While Joey Jagan has endorsed the coalition he is not a candidate on its electoral list. However, in 2011, he was on the PPP/C’s list and there was no mention of any letter written by his mother then.
On Monday Dr Jagan Jnr in endorsing the PPP/C said, “I am appealing to all voters out there to throw aside the prejudices, throw aside your blind loyalty to people who cannot help you anymore. After 23 years of rule it is time for a change.”
Meanwhile, one day after he endorsed the coalition, his sister, Nadira Jagan-Brancier, in a brief letter to this newspaper, made it clear that she does not support the coalition dispelling what she described as “rumours that the children of Cheddi and Janet Jagan are supporting the APNU+AFC Coalition.
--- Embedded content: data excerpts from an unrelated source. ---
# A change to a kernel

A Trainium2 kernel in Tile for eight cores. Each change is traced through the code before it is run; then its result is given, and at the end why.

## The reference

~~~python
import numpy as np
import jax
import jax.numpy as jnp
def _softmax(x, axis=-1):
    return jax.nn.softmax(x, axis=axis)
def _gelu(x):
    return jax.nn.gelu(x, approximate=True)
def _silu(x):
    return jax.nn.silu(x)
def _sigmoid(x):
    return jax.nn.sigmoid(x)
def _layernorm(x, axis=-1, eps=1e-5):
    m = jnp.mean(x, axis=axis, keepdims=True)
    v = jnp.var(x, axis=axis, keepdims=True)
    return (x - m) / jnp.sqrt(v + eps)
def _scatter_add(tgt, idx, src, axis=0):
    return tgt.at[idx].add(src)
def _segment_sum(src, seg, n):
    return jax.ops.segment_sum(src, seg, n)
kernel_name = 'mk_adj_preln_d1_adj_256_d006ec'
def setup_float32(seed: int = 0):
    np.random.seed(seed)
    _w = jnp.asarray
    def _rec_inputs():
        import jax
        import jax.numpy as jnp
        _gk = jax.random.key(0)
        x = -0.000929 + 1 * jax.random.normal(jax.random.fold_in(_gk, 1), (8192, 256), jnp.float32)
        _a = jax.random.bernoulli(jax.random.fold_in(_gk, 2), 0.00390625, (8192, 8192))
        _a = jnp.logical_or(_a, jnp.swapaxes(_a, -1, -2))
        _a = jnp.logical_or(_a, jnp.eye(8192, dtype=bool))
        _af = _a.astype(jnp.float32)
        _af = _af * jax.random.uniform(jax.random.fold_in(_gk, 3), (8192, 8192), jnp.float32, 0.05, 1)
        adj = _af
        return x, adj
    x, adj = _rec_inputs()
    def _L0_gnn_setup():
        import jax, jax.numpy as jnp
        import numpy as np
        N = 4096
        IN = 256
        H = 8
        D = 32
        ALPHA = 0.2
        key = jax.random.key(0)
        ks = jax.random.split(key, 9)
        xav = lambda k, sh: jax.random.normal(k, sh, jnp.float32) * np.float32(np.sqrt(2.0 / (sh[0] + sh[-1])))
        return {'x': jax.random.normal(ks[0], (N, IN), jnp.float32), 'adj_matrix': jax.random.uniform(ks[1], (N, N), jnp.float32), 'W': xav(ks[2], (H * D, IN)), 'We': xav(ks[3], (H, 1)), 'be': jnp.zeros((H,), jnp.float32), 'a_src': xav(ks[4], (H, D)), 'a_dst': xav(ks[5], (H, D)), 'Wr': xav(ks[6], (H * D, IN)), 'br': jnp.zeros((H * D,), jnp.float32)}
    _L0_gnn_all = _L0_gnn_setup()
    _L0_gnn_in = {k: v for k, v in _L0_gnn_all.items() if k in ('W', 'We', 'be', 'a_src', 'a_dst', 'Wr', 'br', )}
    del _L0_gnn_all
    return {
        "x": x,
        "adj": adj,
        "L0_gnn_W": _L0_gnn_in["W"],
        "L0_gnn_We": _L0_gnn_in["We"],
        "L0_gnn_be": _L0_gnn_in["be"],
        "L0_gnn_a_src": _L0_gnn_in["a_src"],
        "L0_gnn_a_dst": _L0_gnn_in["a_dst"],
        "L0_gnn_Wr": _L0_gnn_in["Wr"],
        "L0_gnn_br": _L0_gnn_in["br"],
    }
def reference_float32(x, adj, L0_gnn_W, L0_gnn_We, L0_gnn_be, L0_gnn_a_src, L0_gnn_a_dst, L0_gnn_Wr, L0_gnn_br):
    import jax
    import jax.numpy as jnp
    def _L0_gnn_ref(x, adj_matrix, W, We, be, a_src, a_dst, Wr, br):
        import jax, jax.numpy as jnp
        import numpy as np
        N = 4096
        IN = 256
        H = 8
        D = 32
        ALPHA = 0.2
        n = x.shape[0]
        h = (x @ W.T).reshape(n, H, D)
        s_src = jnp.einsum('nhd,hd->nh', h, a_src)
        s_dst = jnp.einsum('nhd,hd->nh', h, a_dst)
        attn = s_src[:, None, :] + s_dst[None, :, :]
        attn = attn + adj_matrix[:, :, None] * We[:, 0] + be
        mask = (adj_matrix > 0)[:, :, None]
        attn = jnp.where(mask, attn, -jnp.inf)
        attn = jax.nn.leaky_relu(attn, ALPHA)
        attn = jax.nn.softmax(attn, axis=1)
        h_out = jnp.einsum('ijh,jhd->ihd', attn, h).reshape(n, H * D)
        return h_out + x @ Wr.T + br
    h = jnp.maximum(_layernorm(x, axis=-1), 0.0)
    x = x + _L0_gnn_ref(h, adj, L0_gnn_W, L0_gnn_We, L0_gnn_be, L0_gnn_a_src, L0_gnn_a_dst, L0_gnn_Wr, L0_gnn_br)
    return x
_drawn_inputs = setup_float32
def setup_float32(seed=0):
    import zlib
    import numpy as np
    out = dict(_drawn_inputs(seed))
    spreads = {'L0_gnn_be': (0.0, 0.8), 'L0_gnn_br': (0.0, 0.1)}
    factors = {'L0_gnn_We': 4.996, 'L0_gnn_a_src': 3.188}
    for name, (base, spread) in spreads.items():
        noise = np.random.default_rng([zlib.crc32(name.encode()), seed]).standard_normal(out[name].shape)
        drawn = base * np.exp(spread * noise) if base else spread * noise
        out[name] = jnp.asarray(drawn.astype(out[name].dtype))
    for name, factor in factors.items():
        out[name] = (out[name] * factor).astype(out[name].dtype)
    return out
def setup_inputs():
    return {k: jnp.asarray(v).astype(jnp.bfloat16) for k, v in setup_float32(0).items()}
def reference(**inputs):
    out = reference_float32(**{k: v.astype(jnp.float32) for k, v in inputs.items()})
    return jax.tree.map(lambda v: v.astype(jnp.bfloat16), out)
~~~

“I am writing to let it be known that I support the People’s Progressive Party/Civic in the upcoming elections on May 11, 2015 and urge everyone to go out and vote early on that day for the Cup,” she said in the letter.
Her support comes even as she has had issues with some in the ruling party about their ostentatious lifestyle unlike that which was led by her parents.
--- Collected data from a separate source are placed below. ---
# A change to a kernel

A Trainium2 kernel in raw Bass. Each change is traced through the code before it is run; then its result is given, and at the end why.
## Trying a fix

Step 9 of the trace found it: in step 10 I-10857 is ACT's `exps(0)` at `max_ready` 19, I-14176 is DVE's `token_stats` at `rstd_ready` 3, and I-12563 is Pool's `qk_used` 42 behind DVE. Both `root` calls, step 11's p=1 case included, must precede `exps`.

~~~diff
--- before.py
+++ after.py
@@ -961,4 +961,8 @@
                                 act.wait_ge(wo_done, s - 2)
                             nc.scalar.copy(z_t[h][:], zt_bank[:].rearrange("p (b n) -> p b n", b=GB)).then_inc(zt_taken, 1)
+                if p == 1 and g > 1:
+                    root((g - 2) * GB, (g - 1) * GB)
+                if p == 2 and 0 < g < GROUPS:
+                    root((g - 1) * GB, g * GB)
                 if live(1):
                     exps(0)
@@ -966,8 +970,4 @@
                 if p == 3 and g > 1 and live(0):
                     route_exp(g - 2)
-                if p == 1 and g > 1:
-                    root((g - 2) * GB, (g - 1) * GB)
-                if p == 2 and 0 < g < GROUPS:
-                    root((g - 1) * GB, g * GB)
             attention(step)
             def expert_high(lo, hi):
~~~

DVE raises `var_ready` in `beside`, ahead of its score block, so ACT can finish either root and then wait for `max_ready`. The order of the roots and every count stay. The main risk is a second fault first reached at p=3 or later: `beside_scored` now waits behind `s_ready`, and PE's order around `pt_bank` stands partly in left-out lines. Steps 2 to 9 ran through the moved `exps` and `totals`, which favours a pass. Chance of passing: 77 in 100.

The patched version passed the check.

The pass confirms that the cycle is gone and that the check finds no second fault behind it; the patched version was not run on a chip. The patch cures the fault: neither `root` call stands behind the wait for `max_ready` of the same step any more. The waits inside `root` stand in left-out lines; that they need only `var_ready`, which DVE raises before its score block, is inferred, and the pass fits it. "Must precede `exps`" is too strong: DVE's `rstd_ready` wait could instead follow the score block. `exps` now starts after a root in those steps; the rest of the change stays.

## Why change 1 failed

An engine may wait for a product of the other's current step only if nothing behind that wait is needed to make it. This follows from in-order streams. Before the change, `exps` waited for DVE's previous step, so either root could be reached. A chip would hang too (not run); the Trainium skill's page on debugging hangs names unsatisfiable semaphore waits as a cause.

At a March 10 press conference, former president Bharrat Jagdeo had defended his palatial home and contentious presidential benefits package. “I don’t believe ministers should have to live in a logie to prove that they are not corrupt… Cheddi Jagan didn’t have to prove that by living in a logie,” Jagdeo had said, when asked if he believed that his posh home and the rapid accumulation of wealth by ministers in the PPP/C would be within the late president’s ideals.
Jagan-Brancier was forced to respond to these comments.
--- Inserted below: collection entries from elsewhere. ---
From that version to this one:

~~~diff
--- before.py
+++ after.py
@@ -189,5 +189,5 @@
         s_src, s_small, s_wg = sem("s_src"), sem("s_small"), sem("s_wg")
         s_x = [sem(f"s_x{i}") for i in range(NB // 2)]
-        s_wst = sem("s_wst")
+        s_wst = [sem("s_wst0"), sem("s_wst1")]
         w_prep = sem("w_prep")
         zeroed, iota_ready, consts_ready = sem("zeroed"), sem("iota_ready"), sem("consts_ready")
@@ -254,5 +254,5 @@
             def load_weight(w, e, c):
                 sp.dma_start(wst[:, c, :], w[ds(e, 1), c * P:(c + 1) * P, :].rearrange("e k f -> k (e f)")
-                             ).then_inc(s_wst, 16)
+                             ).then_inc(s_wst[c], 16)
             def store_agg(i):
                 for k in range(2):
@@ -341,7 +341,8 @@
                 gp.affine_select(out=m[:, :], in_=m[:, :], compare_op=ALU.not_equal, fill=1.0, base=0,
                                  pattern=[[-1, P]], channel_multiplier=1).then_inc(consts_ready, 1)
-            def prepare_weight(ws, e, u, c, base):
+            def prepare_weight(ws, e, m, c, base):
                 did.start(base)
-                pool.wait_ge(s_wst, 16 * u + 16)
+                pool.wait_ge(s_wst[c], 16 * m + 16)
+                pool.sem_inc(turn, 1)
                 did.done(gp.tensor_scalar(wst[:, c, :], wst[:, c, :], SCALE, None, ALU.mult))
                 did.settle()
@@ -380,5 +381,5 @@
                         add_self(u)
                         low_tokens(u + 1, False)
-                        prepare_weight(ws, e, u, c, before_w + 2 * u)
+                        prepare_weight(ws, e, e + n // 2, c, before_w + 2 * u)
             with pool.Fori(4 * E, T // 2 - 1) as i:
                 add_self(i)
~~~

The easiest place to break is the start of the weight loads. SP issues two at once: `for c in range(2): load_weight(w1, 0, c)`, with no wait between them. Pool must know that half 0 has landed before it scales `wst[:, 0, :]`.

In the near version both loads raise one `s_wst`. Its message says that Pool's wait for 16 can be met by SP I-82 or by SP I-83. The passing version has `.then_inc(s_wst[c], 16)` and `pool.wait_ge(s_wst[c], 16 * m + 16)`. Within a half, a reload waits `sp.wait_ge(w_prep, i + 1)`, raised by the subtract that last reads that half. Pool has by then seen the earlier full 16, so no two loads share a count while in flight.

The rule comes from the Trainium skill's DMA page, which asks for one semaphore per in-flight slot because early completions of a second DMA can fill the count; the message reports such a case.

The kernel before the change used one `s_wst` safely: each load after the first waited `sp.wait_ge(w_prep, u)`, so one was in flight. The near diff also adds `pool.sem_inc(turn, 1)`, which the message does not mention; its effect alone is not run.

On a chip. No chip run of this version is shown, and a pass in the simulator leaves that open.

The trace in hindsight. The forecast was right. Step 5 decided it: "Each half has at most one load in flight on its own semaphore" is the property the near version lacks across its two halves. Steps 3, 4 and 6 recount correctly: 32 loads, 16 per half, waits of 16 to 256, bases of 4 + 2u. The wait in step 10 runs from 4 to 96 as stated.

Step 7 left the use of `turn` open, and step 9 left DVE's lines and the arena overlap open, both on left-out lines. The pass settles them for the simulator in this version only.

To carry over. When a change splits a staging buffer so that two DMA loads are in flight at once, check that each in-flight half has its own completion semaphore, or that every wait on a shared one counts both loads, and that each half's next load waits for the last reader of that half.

“I am extremely disappointed that Bharrat Jagdeo would try to compare his lifestyle to that of my parents, former presidents Dr Cheddi Jagan and Mrs Janet Jagan, and defend his opulent lifestyle by pathetically claiming that my parents also lived in a large house in an affluent community. Nothing could be further from the truth,” she had written in a letter.
Earlier, on March 28, 2012 at Babu John during a remembrance service for her late mother a visibly emotional Jagan-Brancier, who was almost in tears at the end of her short speech, had urged those who were gathered to visit her parent’s Bel Air house which is now a heritage site and is open to the public, to see how humbly they lived compared to how government officials live at present.
“I really encourage people to go in Bel Air and see the house where they lived because they lived a very simple life; they didn’t have a big ostentatious house that you see nowadays with government officials, party officials, which is a very sad thing, I think personally,” she had said at the time.
She had further stated that the party puts out a platform that says, “Cheddi Jagan our living guide,” but that it is not enough to “go out there and say lovely speeches about who my parents were, what they did and the legacy that we are carrying on.
“To me the most important point [is that]… my parents had very, very, very high moral…standards [and] this I find is very lacking in many of the leaders. My parents… [were] probably the most incorruptible people you would ever find; their honesty and integrity were of very high standards that unfortunately do not exist, or I don’t see it in many of the leaders of the party and of the government,” Jagan-Brancier had said to loud applause.